Jika ditanya dengan jujur, apakah Anda tergolong orang yang masih berpikiran seperti ini?

Tidak apa-apa jujur kepada diri sendiri. Itu memang faktanya. Nah untuk itu, ada banyak perusahaan asuransi memutar otak agar masyarakat bisa teredukasi bahwa asuransi kesehatan itu memang diperlukan seiring biaya untuk kesehatan yang semakin naik. Hasilnya, ada banyak perusahaan asuransi yang memberi iming-iming pengembalian premi yang sudah dibayarkan pemegang polis.

Salah satu perusahaan asuransi kesehatan layak ditengok adalah AXA (PT AXA Financial Indonesia) dan Prudential. Dari kedua perusahaan asuransi ini, Anda bisa temukan produk asuransi kesehatan dengan premi yang bisa dibayar dari mulai dari Rp 100.000 hingga Rp 1.000.000 tiap bulan.

Manfaat yang diberikan pun ada variasi. Misalnya penggantian biaya rawat inap hingga Rp 1 juta per hari hingga biaya harian kamar unit perawatan intensif dengan nilai hingga Rp 2,5 juta per hari. Belum lagi manfaat untuk Anda yang memerlukan biaya pembedahaan, dengan nilai hingga Rp 12 juta per pembedahan. Belum lagi penggantian biaya pemulihan atas perawatan di rumah sakit hingga Rp 2 juta, dan biaya santunan hingga Rp 12 juta untuk risiko meninggal dunia.

manfaat atau premi

Apa sih manfaat utama dari asuransi kesehatan?

Di era internet sekarang ini, sebenarnya kita sebagai konsumen bisa dengan mudah mencari informasi mendalam mengenai produk asuransi yang ingin kita beli. Jika di situsnya masih kurang lengkap, kita pun bisa menelepon perusahaan asuransi tersebut untuk bertanya lebih lanjut.

Sebagai informasi, manfaat dasar dari asuransi kesehatan adalah Inpatient atau manfaat rawat inap. Manfaat ini meliputi jasa dokter umum, dokter spesialis, obat, fisioterapi, dan diagnostik. Benefit ini juga termasuk pembedahan, dari bedah kecil hingga bedah kompleks, pemulihan setelah rawat inap, ambulans, santunan rawat jalan karena kecelakaan, dan santunan kematian.

Jadi, Mana yang Jadi Pertimbangan: Manfaat atau Premi?

Menurut Budi Raharjo, Direktur Senior Partner OneShildt Financial Planning, nilai positif asuransi yang mengembalikan premi adalah bisa merangsang keluarga untuk membeli produk proteksi. Di sisi lain, dengan adanya pengembalian premi tersebut berarti nasabah menghemat sejunlah uang yang seharusnya dibayarkan untuk premi. Nilai lebih ini yang menjadikan asuransi dengan pengembalian premi menjadi lebih menarik dibanding yang tidak.

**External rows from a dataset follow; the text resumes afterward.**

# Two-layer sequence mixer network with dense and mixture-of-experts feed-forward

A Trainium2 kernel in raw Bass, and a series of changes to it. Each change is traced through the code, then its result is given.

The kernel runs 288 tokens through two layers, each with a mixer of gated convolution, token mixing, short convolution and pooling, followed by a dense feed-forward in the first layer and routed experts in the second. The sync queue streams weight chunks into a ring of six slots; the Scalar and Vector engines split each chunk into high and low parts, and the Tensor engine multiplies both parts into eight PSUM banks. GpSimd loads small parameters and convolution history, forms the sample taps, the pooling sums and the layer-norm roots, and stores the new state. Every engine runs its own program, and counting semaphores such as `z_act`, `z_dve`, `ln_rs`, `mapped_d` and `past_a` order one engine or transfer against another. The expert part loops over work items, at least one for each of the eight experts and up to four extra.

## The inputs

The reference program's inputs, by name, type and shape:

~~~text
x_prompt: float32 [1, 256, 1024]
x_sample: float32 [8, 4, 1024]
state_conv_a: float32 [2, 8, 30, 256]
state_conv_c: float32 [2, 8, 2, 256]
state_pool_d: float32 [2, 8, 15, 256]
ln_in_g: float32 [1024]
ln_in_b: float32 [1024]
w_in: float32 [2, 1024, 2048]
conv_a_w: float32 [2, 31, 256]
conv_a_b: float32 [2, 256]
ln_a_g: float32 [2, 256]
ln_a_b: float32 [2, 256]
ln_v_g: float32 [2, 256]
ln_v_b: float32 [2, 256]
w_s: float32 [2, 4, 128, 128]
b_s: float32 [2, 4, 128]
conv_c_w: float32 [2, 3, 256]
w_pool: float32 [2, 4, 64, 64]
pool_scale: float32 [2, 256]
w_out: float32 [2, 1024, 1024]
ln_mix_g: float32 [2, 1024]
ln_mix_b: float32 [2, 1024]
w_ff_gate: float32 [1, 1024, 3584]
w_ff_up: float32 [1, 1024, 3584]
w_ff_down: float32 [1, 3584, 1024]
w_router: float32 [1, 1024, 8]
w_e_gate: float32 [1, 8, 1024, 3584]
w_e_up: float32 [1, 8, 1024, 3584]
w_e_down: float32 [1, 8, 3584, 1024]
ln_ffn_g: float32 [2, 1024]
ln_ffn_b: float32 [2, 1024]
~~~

Padahal dengan benefit yang sama, produk asuransi yang memberikan pengembalian premi umumnya memungut premi yang lebih besar daripada produk yang tidak mengembalikan premi. Menurut Budi pula, premi risiko asuransi tersebut sudah masuk ke dalam risk pool.

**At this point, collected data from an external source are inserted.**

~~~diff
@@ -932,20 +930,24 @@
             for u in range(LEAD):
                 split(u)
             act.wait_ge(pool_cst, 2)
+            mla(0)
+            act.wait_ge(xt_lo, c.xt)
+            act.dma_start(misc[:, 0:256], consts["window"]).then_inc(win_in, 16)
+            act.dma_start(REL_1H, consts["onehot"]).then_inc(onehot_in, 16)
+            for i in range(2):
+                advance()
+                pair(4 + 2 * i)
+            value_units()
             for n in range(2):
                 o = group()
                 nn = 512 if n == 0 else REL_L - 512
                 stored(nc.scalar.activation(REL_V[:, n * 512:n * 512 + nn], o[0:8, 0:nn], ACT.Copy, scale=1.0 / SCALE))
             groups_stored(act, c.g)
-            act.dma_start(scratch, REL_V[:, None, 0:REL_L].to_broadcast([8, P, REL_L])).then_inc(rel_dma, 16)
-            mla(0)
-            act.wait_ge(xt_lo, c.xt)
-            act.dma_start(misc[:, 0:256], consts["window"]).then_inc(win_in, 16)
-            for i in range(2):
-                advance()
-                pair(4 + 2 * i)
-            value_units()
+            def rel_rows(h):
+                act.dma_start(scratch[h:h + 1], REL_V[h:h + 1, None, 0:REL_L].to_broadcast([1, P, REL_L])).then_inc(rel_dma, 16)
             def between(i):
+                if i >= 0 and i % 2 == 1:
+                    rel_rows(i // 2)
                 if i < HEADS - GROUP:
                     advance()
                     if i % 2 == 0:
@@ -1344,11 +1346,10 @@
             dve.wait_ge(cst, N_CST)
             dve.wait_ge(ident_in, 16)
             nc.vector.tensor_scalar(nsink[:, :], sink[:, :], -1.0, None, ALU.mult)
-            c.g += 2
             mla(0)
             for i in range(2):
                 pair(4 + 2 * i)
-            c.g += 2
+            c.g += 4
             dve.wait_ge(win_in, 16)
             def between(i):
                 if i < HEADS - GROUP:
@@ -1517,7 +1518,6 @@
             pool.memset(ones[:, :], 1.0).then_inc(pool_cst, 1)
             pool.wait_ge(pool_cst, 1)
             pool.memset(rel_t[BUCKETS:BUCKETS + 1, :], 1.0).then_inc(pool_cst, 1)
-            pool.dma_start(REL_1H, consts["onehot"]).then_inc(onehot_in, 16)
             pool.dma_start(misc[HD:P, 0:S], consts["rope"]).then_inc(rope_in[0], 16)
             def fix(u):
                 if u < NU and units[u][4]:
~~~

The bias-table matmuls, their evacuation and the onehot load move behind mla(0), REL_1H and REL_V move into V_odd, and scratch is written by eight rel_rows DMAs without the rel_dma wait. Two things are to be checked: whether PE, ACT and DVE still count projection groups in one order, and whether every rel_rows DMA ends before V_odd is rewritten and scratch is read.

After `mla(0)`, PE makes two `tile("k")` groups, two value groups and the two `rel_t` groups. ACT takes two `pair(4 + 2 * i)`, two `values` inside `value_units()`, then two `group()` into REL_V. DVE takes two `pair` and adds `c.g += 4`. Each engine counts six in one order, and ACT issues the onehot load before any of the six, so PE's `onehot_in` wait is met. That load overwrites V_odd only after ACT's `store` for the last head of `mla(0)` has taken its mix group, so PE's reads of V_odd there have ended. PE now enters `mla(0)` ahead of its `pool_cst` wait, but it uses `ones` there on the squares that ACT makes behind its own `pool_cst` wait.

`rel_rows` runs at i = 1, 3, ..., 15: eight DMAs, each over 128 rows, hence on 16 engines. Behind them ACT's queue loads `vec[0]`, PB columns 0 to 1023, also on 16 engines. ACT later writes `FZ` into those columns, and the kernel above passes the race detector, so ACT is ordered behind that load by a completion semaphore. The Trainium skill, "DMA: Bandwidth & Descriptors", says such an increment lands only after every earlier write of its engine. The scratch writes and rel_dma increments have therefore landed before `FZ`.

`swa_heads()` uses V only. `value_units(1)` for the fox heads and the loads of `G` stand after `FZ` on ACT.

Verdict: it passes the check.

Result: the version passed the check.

Manfaat menjadi pertimbangan utama beli asuransi

Untuk Anda ketahui, tawaran manfaat ditambah pengembalian premi dari asuransi jenis ini sekilas tampak menggiurkan. Tapi harus diketahui bahwa beberapa perencana keuangan mencoba memberi gambaran lebih luas agar kita sebagai konsumen juga paham dengan kekurangan produk ini. Pengenalan yang lebih dalam terhadap produk yang baru diluncurkan akan menambah wawasan konsumen akan manfaat asuransi itu sendiri.

Kurnia Sukmanagara, perencana keuangan dari Fin-Ally Financial Consulting, seperti dikutip Kontan, mengatakan bahwa manfaat yang ditawarkan mesti menjadi pertimbangan keluarga. Tidak terkecuali ketika membeli produk asuransi yang mengembalikan premi.

rawat inap

Apa sih manfaat utama dari asuransi kesehatan?

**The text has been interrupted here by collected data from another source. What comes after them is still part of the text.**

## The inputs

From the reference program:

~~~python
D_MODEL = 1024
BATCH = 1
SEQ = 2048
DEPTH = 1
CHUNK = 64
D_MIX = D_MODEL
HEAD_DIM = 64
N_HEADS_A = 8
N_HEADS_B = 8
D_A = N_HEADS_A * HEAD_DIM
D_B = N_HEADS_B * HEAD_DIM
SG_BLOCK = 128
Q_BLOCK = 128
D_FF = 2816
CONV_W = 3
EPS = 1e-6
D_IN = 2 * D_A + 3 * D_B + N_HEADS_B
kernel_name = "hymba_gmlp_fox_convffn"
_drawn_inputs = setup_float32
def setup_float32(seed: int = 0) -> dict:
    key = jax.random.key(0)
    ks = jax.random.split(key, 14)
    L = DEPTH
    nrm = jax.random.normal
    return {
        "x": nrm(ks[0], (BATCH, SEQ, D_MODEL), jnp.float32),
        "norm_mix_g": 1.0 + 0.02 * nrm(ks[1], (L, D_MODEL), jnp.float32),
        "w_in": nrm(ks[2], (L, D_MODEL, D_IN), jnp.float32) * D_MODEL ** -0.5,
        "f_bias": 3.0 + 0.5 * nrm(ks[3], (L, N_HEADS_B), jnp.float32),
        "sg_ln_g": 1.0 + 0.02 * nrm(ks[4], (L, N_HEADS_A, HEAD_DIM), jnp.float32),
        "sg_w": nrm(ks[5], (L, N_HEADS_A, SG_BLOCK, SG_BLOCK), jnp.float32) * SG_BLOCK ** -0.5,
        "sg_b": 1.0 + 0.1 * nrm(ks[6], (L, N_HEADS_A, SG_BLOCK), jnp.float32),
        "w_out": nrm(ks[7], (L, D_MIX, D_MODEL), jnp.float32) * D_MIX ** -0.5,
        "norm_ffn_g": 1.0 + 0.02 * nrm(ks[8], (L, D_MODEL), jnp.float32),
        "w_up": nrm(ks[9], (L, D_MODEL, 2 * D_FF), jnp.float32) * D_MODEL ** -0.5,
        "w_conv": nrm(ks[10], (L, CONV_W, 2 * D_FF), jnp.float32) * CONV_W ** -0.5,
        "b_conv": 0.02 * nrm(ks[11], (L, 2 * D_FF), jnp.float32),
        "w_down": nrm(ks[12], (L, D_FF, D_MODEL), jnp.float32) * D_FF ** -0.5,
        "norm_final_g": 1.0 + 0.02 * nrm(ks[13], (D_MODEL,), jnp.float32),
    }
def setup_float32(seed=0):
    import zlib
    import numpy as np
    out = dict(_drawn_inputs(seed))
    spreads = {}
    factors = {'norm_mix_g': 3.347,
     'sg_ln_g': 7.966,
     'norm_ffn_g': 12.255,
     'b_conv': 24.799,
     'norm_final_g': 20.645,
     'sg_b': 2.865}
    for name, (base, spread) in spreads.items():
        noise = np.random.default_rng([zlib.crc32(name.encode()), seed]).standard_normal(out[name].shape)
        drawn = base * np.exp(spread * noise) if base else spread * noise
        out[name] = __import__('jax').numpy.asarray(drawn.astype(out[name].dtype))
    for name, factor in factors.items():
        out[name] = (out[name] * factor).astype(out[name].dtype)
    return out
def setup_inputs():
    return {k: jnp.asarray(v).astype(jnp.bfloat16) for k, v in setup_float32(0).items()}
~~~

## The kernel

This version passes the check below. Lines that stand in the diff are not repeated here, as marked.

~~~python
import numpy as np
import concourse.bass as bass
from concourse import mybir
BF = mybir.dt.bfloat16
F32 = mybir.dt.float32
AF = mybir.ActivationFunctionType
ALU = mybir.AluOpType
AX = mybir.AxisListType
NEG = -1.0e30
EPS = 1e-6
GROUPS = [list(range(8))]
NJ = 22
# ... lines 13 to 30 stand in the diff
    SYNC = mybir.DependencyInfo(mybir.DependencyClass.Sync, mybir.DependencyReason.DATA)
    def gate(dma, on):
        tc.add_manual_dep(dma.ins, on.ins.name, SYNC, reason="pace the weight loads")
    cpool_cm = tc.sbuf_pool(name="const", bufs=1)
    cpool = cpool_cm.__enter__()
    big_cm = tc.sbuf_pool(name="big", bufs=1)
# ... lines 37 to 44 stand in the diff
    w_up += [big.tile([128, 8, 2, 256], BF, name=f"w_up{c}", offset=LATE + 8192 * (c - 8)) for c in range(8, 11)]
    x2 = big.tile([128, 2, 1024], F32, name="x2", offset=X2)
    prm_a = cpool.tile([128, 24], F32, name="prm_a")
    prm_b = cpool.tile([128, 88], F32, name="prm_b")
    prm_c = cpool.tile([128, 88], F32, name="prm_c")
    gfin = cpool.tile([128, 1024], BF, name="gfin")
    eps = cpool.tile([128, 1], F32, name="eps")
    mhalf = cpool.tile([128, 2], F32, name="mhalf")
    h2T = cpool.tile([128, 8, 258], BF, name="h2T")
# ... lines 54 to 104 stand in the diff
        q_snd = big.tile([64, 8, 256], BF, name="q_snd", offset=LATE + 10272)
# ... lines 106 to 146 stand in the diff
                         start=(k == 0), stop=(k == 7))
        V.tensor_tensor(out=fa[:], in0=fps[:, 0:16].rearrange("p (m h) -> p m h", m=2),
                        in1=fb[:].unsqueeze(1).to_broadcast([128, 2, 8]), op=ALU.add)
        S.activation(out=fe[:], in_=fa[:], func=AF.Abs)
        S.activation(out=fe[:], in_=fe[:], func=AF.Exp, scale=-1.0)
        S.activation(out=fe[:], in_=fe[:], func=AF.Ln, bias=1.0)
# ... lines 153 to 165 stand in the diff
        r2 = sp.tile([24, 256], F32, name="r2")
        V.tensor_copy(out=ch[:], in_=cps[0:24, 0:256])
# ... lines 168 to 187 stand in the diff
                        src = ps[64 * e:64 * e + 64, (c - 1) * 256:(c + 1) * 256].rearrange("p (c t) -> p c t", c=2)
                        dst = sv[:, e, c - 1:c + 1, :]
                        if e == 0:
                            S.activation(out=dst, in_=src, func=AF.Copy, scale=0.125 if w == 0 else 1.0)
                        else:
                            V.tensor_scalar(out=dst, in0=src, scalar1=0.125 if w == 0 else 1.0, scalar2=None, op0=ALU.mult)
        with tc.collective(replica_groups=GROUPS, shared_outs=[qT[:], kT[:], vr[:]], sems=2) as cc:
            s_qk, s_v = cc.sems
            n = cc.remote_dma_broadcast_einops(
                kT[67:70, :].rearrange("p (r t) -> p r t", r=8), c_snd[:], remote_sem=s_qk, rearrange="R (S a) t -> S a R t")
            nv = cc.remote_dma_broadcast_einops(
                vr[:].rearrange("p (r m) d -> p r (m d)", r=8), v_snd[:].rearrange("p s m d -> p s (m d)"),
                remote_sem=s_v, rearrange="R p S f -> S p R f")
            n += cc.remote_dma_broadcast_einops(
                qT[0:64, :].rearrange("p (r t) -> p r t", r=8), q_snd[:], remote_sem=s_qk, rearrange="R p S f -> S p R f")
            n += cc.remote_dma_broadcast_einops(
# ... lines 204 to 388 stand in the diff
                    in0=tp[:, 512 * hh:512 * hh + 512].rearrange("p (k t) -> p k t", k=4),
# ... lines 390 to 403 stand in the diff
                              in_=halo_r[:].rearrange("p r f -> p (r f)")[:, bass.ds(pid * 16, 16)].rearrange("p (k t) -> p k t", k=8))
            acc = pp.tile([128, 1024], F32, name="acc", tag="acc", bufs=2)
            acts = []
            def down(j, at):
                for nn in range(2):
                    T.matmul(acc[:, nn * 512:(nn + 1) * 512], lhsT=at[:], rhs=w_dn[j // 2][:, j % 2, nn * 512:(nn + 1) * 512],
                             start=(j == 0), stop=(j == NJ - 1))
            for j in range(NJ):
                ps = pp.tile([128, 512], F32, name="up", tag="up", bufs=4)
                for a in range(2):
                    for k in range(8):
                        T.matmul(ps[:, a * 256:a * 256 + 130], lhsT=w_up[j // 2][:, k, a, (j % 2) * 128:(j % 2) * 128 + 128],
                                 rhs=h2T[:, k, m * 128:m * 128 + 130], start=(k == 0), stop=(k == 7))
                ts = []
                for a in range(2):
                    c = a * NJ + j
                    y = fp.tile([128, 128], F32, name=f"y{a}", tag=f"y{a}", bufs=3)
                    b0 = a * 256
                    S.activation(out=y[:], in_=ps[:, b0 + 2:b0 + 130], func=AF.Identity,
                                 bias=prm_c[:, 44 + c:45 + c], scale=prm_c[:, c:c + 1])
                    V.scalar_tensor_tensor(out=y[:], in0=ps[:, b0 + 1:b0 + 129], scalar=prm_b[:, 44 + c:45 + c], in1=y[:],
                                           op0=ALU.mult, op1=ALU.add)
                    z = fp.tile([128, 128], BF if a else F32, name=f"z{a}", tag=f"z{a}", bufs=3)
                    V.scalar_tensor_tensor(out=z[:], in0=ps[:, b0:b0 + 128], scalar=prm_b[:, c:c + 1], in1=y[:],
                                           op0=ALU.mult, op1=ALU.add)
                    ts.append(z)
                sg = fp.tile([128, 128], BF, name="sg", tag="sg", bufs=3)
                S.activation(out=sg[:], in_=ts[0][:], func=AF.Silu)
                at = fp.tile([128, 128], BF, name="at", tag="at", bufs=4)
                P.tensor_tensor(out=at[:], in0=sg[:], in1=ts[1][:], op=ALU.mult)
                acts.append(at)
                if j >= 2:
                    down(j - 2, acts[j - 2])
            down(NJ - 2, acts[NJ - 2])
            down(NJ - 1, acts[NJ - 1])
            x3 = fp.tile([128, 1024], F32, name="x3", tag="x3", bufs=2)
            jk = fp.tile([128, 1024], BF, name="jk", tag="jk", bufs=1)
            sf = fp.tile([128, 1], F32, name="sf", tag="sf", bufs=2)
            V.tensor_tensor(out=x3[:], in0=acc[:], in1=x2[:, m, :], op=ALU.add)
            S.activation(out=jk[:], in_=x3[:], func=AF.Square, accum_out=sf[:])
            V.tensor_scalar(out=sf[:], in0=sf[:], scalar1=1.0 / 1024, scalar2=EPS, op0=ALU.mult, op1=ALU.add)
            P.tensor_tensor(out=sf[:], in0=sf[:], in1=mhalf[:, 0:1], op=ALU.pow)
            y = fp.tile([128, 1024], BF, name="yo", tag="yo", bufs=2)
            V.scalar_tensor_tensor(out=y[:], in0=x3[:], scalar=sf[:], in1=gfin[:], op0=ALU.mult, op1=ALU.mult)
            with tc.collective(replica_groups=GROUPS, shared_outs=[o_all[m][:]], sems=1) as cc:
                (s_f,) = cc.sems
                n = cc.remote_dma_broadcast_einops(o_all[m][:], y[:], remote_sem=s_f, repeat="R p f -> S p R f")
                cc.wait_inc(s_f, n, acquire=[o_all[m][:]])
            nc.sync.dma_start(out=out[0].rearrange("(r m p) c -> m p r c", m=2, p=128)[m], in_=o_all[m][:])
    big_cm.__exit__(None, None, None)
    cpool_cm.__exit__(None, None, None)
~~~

Di era internet sekarang ini, sebenarnya kita sebagai konsumen bisa dengan mudah mencari informasi mendalam mengenai produk asuransi yang ingin kita beli. Jika di situsnya masih kurang lengkap, kita pun bisa menelepon perusahaan asuransi tersebut untuk bertanya lebih lanjut.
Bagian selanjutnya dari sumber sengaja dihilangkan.